What needs to be done | The records below should be copied in full, exactly as shown.

[Source records Boundary: Start]

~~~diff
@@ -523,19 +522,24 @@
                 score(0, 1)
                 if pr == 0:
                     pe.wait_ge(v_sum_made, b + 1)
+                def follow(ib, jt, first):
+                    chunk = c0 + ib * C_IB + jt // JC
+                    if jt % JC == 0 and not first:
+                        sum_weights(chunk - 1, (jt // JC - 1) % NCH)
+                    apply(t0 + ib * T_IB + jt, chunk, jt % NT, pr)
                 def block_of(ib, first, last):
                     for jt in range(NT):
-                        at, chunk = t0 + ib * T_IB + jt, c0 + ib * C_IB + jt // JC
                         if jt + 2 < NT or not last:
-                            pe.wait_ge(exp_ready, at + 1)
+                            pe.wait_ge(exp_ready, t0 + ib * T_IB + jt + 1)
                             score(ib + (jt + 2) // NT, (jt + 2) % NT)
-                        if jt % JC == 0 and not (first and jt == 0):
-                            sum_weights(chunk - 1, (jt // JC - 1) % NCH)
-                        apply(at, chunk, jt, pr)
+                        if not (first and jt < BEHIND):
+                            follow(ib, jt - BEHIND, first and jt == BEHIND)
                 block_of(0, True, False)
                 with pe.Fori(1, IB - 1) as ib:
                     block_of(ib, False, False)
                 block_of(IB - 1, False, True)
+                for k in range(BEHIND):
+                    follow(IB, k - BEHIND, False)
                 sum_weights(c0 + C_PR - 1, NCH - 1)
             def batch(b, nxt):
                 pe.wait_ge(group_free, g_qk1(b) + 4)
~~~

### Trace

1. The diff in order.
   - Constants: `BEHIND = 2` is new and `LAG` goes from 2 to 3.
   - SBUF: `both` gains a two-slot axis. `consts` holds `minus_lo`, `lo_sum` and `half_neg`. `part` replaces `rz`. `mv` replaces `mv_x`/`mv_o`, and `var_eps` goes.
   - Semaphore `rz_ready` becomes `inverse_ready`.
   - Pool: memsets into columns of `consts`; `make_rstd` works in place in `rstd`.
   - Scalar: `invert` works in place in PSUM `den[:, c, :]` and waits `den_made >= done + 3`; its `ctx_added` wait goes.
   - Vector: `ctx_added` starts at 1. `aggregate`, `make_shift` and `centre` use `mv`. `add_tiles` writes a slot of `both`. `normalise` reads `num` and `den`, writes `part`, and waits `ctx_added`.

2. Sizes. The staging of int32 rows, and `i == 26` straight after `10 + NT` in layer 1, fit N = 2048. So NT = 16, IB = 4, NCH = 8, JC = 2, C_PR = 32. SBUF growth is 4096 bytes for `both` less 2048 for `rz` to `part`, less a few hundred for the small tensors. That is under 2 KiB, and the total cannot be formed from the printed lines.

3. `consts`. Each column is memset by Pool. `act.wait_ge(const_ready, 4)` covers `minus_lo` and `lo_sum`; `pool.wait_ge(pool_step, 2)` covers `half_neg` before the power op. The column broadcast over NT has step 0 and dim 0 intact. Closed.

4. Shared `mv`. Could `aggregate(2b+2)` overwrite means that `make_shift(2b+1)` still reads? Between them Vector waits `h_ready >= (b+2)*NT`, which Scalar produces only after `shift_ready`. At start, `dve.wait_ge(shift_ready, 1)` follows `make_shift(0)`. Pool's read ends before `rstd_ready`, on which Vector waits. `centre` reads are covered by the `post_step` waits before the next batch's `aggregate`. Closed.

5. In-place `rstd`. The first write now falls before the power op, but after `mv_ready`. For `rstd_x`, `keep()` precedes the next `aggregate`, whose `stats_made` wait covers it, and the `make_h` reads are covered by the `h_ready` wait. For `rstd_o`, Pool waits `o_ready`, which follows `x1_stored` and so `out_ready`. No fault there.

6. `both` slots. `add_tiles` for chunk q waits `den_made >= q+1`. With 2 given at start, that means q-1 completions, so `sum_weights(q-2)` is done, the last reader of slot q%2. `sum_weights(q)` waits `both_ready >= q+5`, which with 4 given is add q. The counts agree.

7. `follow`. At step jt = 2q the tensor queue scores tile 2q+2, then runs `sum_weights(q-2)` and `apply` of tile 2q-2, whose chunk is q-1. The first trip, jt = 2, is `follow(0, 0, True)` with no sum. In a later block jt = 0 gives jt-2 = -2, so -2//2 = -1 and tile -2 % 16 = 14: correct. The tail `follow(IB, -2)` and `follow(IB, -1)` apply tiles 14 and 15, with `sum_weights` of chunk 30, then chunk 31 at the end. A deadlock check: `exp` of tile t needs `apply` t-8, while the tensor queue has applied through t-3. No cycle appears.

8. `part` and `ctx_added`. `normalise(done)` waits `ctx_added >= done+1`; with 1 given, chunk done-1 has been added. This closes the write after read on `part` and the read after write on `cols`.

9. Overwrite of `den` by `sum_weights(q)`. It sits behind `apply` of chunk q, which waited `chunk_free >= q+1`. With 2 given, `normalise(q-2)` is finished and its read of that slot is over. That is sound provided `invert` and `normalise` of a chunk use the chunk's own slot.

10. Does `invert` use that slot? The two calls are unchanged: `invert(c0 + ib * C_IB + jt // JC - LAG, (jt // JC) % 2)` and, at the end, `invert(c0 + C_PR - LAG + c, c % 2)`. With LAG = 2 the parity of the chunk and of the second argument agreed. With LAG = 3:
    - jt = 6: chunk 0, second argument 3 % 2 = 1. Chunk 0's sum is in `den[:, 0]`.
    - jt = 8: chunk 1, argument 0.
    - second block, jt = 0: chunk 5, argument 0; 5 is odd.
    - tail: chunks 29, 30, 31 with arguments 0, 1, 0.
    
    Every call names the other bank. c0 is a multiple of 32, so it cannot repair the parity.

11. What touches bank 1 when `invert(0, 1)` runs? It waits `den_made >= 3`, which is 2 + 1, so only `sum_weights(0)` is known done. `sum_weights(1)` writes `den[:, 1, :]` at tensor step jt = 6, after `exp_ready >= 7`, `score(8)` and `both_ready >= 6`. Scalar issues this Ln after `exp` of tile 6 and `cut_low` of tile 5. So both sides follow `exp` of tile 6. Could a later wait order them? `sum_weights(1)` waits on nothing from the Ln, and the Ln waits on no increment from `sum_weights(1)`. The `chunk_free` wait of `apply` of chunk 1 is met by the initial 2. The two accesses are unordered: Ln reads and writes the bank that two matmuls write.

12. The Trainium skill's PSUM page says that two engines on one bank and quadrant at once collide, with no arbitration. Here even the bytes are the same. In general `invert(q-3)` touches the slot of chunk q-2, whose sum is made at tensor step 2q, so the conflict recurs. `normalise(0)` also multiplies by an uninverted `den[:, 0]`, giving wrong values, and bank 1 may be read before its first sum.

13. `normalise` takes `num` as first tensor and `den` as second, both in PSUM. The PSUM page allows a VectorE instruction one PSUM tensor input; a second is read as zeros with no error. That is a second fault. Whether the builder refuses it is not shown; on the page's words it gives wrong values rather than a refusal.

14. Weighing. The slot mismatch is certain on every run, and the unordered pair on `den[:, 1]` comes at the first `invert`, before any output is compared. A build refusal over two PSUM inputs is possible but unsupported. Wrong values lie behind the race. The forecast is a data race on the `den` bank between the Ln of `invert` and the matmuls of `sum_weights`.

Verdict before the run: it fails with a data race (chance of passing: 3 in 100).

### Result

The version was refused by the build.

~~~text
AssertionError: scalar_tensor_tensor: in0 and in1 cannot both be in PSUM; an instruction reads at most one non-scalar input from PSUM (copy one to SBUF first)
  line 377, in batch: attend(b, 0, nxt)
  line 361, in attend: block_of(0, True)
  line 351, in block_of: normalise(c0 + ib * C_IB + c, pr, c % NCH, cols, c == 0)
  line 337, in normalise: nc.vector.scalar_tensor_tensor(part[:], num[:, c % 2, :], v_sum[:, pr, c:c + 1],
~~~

[Source records Boundary: End]

Your response |
~~~diff
@@ -523,19 +522,24 @@
                 score(0, 1)
                 if pr == 0:
                     pe.wait_ge(v_sum_made, b + 1)
+                def follow(ib, jt, first):
+                    chunk = c0 + ib * C_IB + jt // JC
+                    if jt % JC == 0 and not first:
+                        sum_weights(chunk - 1, (jt // JC - 1) % NCH)
+                    apply(t0 + ib * T_IB + jt, chunk, jt % NT, pr)
                 def block_of(ib, first, last):
                     for jt in range(NT):
-                        at, chunk = t0 + ib * T_IB + jt, c0 + ib * C_IB + jt // JC
                         if jt + 2 < NT or not last:
-                            pe.wait_ge(exp_ready, at + 1)
+                            pe.wait_ge(exp_ready, t0 + ib * T_IB + jt + 1)
                             score(ib + (jt + 2) // NT, (jt + 2) % NT)
-                        if jt % JC == 0 and not (first and jt == 0):
-                            sum_weights(chunk - 1, (jt // JC - 1) % NCH)
-                        apply(at, chunk, jt, pr)
+                        if not (first and jt < BEHIND):
+                            follow(ib, jt - BEHIND, first and jt == BEHIND)
                 block_of(0, True, False)
                 with pe.Fori(1, IB - 1) as ib:
                     block_of(ib, False, False)
                 block_of(IB - 1, False, True)
+                for k in range(BEHIND):
+                    follow(IB, k - BEHIND, False)
                 sum_weights(c0 + C_PR - 1, NCH - 1)
             def batch(b, nxt):
                 pe.wait_ge(group_free, g_qk1(b) + 4)
~~~

### Trace

1. The diff in order.
   - Constants: `BEHIND = 2` is new and `LAG` goes from 2 to 3.
   - SBUF: `both` gains a two-slot axis. `consts` holds `minus_lo`, `lo_sum` and `half_neg`. `part` replaces `rz`. `mv` replaces `mv_x`/`mv_o`, and `var_eps` goes.
   - Semaphore `rz_ready` becomes `inverse_ready`.
   - Pool: memsets into columns of `consts`; `make_rstd` works in place in `rstd`.
   - Scalar: `invert` works in place in PSUM `den[:, c, :]` and waits `den_made >= done + 3`; its `ctx_added` wait goes.
   - Vector: `ctx_added` starts at 1. `aggregate`, `make_shift` and `centre` use `mv`. `add_tiles` writes a slot of `both`. `normalise` reads `num` and `den`, writes `part`, and waits `ctx_added`.

2. Sizes. The staging of int32 rows, and `i == 26` straight after `10 + NT` in layer 1, fit N = 2048. So NT = 16, IB = 4, NCH = 8, JC = 2, C_PR = 32. SBUF growth is 4096 bytes for `both` less 2048 for `rz` to `part`, less a few hundred for the small tensors. That is under 2 KiB, and the total cannot be formed from the printed lines.

3. `consts`. Each column is memset by Pool. `act.wait_ge(const_ready, 4)` covers `minus_lo` and `lo_sum`; `pool.wait_ge(pool_step, 2)` covers `half_neg` before the power op. The column broadcast over NT has step 0 and dim 0 intact. Closed.

4. Shared `mv`. Could `aggregate(2b+2)` overwrite means that `make_shift(2b+1)` still reads? Between them Vector waits `h_ready >= (b+2)*NT`, which Scalar produces only after `shift_ready`. At start, `dve.wait_ge(shift_ready, 1)` follows `make_shift(0)`. Pool's read ends before `rstd_ready`, on which Vector waits. `centre` reads are covered by the `post_step` waits before the next batch's `aggregate`. Closed.

5. In-place `rstd`. The first write now falls before the power op, but after `mv_ready`. For `rstd_x`, `keep()` precedes the next `aggregate`, whose `stats_made` wait covers it, and the `make_h` reads are covered by the `h_ready` wait. For `rstd_o`, Pool waits `o_ready`, which follows `x1_stored` and so `out_ready`. No fault there.

6. `both` slots. `add_tiles` for chunk q waits `den_made >= q+1`. With 2 given at start, that means q-1 completions, so `sum_weights(q-2)` is done, the last reader of slot q%2. `sum_weights(q)` waits `both_ready >= q+5`, which with 4 given is add q. The counts agree.

7. `follow`. At step jt = 2q the tensor queue scores tile 2q+2, then runs `sum_weights(q-2)` and `apply` of tile 2q-2, whose chunk is q-1. The first trip, jt = 2, is `follow(0, 0, True)` with no sum. In a later block jt = 0 gives jt-2 = -2, so -2//2 = -1 and tile -2 % 16 = 14: correct. The tail `follow(IB, -2)` and `follow(IB, -1)` apply tiles 14 and 15, with `sum_weights` of chunk 30, then chunk 31 at the end. A deadlock check: `exp` of tile t needs `apply` t-8, while the tensor queue has applied through t-3. No cycle appears.

8. `part` and `ctx_added`. `normalise(done)` waits `ctx_added >= done+1`; with 1 given, chunk done-1 has been added. This closes the write after read on `part` and the read after write on `cols`.

9. Overwrite of `den` by `sum_weights(q)`. It sits behind `apply` of chunk q, which waited `chunk_free >= q+1`. With 2 given, `normalise(q-2)` is finished and its read of that slot is over. That is sound provided `invert` and `normalise` of a chunk use the chunk's own slot.

10. Does `invert` use that slot? The two calls are unchanged: `invert(c0 + ib * C_IB + jt // JC - LAG, (jt // JC) % 2)` and, at the end, `invert(c0 + C_PR - LAG + c, c % 2)`. With LAG = 2 the parity of the chunk and of the second argument agreed. With LAG = 3:
    - jt = 6: chunk 0, second argument 3 % 2 = 1. Chunk 0's sum is in `den[:, 0]`.
    - jt = 8: chunk 1, argument 0.
    - second block, jt = 0: chunk 5, argument 0; 5 is odd.
    - tail: chunks 29, 30, 31 with arguments 0, 1, 0.
    
    Every call names the other bank. c0 is a multiple of 32, so it cannot repair the parity.

11. What touches bank 1 when `invert(0, 1)` runs? It waits `den_made >= 3`, which is 2 + 1, so only `sum_weights(0)` is known done. `sum_weights(1)` writes `den[:, 1, :]` at tensor step jt = 6, after `exp_ready >= 7`, `score(8)` and `both_ready >= 6`. Scalar issues this Ln after `exp` of tile 6 and `cut_low` of tile 5. So both sides follow `exp` of tile 6. Could a later wait order them? `sum_weights(1)` waits on nothing from the Ln, and the Ln waits on no increment from `sum_weights(1)`. The `chunk_free` wait of `apply` of chunk 1 is met by the initial 2. The two accesses are unordered: Ln reads and writes the bank that two matmuls write.

12. The Trainium skill's PSUM page says that two engines on one bank and quadrant at once collide, with no arbitration. Here even the bytes are the same. In general `invert(q-3)` touches the slot of chunk q-2, whose sum is made at tensor step 2q, so the conflict recurs. `normalise(0)` also multiplies by an uninverted `den[:, 0]`, giving wrong values, and bank 1 may be read before its first sum.

13. `normalise` takes `num` as first tensor and `den` as second, both in PSUM. The PSUM page allows a VectorE instruction one PSUM tensor input; a second is read as zeros with no error. That is a second fault. Whether the builder refuses it is not shown; on the page's words it gives wrong values rather than a refusal.

14. Weighing. The slot mismatch is certain on every run, and the unordered pair on `den[:, 1]` comes at the first `invert`, before any output is compared. A build refusal over two PSUM inputs is possible but unsupported. Wrong values lie behind the race. The forecast is a data race on the `den` bank between the Ln of `invert` and the matmuls of `sum_weights`.

Verdict before the run: it fails with a data race (chance of passing: 3 in 100).

### Result

The version was refused by the build.

~~~text
AssertionError: scalar_tensor_tensor: in0 and in1 cannot both be in PSUM; an instruction reads at most one non-scalar input from PSUM (copy one to SBUF first)
  line 377, in batch: attend(b, 0, nxt)
  line 361, in attend: block_of(0, True)
  line 351, in block_of: normalise(c0 + ib * C_IB + c, pr, c % NCH, cols, c == 0)
  line 337, in normalise: nc.vector.scalar_tensor_tensor(part[:], num[:, c % 2, :], v_sum[:, pr, c:c + 1],
~~~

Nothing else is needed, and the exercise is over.